* _Exercise details_
Repeat nothing but the lines below running from the one containing "dense_ctx: float32 [512, 16]" to the one containing "tbl_32: float32 [1250, 16]". Keep both end lines.

(Dataset entries)
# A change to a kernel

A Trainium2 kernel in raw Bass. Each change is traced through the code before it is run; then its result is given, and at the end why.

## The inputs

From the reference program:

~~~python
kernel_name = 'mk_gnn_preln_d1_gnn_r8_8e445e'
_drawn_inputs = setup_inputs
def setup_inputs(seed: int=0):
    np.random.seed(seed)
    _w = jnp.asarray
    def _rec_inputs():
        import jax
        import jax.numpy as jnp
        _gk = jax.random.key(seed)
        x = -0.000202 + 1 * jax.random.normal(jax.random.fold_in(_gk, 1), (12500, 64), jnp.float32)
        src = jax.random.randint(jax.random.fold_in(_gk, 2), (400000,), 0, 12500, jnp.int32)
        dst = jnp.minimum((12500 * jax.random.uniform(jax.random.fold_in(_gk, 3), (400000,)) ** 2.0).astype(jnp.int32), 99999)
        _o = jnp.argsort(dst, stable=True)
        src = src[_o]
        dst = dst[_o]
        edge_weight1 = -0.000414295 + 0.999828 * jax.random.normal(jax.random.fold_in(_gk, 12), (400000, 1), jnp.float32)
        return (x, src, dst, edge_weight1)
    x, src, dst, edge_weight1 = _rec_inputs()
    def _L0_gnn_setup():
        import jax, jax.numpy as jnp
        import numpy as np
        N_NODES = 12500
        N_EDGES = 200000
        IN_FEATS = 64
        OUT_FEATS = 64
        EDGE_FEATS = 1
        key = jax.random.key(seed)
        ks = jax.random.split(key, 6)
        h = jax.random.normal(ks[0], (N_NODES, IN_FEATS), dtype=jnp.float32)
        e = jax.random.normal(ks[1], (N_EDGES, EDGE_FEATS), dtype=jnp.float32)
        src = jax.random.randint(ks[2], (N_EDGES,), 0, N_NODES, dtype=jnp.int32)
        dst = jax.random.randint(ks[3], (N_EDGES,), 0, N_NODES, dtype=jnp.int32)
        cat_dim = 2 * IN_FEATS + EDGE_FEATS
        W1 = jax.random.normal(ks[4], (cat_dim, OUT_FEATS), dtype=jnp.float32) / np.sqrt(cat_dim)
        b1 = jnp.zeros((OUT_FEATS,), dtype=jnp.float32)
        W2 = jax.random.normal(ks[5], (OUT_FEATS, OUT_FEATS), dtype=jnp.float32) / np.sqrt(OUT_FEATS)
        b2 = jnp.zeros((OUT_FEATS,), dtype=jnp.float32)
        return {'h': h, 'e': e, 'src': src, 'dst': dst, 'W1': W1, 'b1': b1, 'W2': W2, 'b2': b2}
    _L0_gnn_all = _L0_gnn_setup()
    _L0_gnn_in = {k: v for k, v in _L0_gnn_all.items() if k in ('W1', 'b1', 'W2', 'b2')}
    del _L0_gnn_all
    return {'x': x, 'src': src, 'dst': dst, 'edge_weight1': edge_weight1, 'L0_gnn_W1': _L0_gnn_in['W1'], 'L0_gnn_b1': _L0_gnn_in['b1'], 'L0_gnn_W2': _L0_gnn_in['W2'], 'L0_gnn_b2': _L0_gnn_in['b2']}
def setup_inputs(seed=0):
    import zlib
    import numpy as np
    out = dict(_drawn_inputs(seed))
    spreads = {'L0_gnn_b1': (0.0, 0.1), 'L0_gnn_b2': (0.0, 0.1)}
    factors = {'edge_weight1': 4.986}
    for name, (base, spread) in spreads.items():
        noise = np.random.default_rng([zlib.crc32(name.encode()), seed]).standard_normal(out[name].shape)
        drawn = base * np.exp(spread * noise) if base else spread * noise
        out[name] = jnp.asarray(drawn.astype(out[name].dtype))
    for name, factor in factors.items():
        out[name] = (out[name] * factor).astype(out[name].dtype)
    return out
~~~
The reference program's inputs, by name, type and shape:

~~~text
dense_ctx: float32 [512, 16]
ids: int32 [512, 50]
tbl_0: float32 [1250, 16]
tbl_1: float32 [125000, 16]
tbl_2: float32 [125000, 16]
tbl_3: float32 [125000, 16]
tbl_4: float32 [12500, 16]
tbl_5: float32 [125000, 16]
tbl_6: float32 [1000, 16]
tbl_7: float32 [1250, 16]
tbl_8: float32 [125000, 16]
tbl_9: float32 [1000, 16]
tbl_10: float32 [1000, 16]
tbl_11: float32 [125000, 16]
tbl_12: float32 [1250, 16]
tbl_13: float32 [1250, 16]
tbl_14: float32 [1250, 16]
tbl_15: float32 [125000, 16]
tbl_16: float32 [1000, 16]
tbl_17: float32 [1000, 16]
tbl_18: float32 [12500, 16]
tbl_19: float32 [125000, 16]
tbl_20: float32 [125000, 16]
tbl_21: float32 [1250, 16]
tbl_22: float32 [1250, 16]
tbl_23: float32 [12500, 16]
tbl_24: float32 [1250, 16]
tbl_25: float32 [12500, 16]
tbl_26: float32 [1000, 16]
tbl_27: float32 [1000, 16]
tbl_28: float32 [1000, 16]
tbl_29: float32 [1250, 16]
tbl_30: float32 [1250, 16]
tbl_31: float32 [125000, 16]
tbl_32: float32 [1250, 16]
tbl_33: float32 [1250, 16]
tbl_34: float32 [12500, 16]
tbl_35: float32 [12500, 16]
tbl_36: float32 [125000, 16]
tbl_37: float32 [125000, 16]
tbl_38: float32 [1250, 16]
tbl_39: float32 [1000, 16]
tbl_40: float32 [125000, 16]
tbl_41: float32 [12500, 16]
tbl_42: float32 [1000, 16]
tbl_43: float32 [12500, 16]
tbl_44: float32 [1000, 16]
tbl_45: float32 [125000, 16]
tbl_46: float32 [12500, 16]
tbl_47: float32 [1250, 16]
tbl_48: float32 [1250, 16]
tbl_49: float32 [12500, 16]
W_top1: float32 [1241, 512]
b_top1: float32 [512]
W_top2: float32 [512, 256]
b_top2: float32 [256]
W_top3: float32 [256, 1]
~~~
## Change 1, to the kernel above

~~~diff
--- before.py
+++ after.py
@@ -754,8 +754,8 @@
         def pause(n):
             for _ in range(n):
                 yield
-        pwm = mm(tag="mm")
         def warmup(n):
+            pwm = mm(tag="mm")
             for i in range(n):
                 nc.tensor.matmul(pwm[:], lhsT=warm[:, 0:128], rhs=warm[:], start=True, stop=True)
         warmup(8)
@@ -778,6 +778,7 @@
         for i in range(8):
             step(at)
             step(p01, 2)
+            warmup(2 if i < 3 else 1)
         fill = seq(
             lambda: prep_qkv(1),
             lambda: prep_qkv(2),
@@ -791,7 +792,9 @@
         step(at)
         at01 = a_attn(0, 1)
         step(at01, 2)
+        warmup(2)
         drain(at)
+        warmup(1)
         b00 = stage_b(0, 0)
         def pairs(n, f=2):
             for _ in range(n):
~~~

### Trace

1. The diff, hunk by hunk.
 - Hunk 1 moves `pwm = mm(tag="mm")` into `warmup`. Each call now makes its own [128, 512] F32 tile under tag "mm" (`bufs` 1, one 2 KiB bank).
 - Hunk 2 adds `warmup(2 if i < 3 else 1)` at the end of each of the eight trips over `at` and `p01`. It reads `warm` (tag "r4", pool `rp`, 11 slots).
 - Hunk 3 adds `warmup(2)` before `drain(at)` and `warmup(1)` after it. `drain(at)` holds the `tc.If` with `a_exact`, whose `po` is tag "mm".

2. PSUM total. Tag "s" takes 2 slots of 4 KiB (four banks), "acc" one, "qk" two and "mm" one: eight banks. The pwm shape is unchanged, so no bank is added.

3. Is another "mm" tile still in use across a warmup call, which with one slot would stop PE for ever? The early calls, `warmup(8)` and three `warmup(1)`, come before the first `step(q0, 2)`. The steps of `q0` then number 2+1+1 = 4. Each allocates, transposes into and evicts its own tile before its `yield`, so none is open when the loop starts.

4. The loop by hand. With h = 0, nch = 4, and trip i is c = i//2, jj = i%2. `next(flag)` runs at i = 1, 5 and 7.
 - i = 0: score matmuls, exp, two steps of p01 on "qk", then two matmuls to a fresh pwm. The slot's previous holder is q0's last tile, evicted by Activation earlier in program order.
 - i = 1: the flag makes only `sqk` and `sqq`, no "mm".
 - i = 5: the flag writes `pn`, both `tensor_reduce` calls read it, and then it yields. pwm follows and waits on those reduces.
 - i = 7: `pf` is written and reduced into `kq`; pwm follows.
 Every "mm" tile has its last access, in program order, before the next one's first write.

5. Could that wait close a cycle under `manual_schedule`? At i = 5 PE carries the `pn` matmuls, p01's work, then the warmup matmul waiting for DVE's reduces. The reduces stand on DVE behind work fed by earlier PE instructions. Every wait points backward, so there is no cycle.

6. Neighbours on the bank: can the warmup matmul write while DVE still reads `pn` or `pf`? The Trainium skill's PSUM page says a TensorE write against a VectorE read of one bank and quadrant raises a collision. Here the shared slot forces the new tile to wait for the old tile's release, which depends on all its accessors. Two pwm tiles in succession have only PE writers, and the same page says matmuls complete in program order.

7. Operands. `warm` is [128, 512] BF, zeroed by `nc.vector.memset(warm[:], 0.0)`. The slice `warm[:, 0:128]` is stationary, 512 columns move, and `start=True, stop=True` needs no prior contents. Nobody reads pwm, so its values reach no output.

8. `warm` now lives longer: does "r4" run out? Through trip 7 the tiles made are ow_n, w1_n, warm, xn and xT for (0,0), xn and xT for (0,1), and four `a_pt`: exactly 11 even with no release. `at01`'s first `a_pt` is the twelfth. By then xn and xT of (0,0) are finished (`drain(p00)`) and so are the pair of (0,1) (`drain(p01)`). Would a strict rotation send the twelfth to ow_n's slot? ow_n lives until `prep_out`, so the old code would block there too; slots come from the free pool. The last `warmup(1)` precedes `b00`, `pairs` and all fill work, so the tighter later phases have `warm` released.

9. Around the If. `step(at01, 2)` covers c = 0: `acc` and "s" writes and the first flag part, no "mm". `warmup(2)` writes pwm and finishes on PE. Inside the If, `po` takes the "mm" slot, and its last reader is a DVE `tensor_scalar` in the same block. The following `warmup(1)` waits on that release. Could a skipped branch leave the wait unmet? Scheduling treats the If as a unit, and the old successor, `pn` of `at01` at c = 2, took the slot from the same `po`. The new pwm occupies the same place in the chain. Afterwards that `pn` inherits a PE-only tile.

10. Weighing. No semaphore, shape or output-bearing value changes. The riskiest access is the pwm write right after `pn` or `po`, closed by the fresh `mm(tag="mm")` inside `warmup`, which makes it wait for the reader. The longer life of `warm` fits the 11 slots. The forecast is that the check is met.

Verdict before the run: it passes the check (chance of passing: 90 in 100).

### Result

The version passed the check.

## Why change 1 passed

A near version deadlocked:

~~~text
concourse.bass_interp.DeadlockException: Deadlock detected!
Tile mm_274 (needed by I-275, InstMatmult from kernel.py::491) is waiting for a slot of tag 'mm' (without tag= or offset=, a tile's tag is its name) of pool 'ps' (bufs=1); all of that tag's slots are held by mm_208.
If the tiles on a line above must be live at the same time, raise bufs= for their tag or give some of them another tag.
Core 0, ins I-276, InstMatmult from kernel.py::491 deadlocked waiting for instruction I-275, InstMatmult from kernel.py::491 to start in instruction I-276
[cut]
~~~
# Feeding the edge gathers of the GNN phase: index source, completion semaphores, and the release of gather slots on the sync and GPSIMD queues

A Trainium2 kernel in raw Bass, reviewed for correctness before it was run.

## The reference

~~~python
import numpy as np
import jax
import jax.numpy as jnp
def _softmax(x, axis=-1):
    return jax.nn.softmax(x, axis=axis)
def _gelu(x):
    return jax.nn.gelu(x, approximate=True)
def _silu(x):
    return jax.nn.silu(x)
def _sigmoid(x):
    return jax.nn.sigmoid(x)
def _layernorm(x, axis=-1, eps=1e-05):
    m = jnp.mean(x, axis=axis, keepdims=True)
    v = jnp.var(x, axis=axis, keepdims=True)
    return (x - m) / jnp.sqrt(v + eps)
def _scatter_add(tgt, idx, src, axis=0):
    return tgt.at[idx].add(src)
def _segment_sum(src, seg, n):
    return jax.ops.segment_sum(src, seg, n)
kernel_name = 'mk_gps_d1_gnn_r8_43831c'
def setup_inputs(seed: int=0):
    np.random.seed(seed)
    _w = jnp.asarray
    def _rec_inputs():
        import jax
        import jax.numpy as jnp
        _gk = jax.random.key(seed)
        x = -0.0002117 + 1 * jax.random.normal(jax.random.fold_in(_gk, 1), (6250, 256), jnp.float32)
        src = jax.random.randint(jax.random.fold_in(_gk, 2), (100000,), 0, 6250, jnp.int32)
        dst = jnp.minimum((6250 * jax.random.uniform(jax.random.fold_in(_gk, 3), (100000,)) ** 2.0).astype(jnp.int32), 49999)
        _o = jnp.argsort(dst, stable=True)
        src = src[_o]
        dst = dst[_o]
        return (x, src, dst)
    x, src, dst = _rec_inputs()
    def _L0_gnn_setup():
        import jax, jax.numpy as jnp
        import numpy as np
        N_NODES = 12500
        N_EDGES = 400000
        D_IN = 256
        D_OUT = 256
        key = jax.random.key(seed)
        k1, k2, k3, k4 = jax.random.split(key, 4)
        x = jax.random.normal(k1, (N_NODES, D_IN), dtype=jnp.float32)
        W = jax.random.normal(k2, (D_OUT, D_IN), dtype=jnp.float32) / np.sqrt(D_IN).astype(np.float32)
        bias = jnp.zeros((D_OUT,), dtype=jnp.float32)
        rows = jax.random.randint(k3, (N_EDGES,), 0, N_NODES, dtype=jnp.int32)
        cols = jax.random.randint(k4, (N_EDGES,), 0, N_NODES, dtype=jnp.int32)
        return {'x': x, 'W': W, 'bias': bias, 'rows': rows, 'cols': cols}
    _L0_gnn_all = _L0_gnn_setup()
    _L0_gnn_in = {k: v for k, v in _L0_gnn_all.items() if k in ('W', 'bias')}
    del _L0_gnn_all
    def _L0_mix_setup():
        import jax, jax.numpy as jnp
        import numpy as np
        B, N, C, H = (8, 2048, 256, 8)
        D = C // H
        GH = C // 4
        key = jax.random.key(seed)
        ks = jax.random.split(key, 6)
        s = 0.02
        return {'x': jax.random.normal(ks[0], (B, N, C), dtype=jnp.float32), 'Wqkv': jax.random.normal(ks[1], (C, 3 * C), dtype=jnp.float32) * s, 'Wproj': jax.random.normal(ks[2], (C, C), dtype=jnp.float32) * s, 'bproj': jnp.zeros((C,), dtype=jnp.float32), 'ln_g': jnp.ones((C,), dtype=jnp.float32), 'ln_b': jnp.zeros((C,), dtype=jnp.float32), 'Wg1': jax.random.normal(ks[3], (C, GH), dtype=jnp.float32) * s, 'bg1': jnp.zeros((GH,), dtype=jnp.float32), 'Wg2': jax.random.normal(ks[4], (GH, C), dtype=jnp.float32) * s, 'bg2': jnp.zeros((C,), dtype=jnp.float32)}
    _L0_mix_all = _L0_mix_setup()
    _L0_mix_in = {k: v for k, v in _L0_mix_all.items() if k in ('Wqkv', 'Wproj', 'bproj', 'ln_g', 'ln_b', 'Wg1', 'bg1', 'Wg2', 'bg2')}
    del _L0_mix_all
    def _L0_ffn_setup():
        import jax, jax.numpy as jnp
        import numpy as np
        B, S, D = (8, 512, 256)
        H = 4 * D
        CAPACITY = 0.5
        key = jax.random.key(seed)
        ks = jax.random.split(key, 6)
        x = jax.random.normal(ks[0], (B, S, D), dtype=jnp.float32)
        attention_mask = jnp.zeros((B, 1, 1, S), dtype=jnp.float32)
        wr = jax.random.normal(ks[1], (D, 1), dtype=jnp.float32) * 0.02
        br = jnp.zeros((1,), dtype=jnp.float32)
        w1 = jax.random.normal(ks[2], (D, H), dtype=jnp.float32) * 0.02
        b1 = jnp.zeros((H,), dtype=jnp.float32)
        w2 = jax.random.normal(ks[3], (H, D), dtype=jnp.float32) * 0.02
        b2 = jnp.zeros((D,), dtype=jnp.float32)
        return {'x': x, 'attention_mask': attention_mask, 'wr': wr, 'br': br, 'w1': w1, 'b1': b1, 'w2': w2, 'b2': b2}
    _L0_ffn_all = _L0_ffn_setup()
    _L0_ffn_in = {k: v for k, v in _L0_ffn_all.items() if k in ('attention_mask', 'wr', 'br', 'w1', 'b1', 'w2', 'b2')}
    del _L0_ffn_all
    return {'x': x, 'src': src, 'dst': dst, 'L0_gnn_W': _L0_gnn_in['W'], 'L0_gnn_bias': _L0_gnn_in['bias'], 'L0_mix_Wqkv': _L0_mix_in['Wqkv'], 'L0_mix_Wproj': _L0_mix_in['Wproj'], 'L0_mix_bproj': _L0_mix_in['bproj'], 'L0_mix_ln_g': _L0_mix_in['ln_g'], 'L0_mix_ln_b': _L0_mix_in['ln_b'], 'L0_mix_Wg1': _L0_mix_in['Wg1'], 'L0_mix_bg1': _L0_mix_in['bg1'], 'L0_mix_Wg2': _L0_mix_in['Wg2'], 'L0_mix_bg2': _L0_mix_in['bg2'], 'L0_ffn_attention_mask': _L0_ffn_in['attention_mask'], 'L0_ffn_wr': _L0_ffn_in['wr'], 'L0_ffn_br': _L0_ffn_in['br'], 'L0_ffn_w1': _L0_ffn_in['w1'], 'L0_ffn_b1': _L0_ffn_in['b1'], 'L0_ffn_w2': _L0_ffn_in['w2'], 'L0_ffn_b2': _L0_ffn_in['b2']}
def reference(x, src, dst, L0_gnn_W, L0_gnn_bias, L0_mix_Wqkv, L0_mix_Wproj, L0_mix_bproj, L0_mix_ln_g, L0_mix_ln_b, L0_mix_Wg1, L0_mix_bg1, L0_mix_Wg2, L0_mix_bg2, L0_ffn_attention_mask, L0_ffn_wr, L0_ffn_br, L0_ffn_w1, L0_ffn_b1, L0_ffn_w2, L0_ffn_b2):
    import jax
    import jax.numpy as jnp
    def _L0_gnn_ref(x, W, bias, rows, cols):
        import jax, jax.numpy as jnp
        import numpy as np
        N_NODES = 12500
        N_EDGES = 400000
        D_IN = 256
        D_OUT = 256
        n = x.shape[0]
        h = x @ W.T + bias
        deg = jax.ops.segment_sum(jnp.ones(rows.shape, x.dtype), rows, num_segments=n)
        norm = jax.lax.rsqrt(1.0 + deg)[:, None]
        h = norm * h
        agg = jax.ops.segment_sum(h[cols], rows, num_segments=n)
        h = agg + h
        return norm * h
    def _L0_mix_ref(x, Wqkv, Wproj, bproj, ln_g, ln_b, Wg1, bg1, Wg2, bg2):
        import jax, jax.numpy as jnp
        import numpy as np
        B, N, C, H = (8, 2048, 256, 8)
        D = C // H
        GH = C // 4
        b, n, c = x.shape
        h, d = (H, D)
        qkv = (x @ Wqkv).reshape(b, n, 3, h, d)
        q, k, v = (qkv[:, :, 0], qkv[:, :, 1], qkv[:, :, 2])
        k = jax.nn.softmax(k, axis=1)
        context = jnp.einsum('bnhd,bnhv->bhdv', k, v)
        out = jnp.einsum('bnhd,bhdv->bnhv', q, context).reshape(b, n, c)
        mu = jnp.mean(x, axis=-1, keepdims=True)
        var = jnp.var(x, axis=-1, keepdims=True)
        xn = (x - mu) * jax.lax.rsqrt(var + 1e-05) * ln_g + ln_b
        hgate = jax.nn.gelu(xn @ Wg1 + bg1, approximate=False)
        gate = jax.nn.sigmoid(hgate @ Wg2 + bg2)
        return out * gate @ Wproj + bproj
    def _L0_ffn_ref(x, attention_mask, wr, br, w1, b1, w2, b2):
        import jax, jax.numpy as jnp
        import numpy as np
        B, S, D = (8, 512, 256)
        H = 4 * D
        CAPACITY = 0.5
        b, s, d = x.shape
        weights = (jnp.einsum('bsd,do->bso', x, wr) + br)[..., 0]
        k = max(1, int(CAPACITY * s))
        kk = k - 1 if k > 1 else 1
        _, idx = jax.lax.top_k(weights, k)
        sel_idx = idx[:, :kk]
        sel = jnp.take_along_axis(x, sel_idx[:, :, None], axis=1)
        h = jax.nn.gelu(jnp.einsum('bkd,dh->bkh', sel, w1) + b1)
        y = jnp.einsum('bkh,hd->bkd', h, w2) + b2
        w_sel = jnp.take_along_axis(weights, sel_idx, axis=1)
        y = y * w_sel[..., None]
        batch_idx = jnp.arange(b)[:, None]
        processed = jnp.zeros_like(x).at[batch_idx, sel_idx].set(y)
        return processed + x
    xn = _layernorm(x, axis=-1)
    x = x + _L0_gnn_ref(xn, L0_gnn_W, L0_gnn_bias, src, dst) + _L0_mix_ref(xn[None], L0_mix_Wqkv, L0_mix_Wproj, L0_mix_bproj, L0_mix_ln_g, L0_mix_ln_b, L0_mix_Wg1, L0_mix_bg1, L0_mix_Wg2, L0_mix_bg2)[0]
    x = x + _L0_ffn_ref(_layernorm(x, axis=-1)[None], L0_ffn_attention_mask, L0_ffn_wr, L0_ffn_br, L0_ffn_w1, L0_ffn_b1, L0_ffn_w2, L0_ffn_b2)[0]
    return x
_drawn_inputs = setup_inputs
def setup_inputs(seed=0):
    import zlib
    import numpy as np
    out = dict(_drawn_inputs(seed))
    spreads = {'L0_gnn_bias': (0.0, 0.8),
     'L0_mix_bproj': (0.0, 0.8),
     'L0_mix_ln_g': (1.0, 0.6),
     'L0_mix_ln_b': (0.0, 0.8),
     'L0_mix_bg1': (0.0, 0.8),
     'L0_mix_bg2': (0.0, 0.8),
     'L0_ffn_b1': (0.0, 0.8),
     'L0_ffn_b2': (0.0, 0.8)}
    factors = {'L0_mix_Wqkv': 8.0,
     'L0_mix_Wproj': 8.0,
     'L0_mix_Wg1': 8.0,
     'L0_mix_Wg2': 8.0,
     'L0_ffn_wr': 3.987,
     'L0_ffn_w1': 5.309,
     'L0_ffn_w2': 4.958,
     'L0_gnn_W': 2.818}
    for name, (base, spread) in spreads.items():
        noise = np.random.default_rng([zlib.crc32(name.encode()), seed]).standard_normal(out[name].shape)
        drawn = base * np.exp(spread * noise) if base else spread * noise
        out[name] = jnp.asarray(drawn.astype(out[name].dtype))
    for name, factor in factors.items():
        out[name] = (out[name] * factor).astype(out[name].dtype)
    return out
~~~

* _Answer space_
dense_ctx: float32 [512, 16]
ids: int32 [512, 50]
tbl_0: float32 [1250, 16]
tbl_1: float32 [125000, 16]
tbl_2: float32 [125000, 16]
tbl_3: float32 [125000, 16]
tbl_4: float32 [12500, 16]
tbl_5: float32 [125000, 16]
tbl_6: float32 [1000, 16]
tbl_7: float32 [1250, 16]
tbl_8: float32 [125000, 16]
tbl_9: float32 [1000, 16]
tbl_10: float32 [1000, 16]
tbl_11: float32 [125000, 16]
tbl_12: float32 [1250, 16]
tbl_13: float32 [1250, 16]
tbl_14: float32 [1250, 16]
tbl_15: float32 [125000, 16]
tbl_16: float32 [1000, 16]
tbl_17: float32 [1000, 16]
tbl_18: float32 [12500, 16]
tbl_19: float32 [125000, 16]
tbl_20: float32 [125000, 16]
tbl_21: float32 [1250, 16]
tbl_22: float32 [1250, 16]
tbl_23: float32 [12500, 16]
tbl_24: float32 [1250, 16]
tbl_25: float32 [12500, 16]
tbl_26: float32 [1000, 16]
tbl_27: float32 [1000, 16]
tbl_28: float32 [1000, 16]
tbl_29: float32 [1250, 16]
tbl_30: float32 [1250, 16]
tbl_31: float32 [125000, 16]
tbl_32: float32 [1250, 16]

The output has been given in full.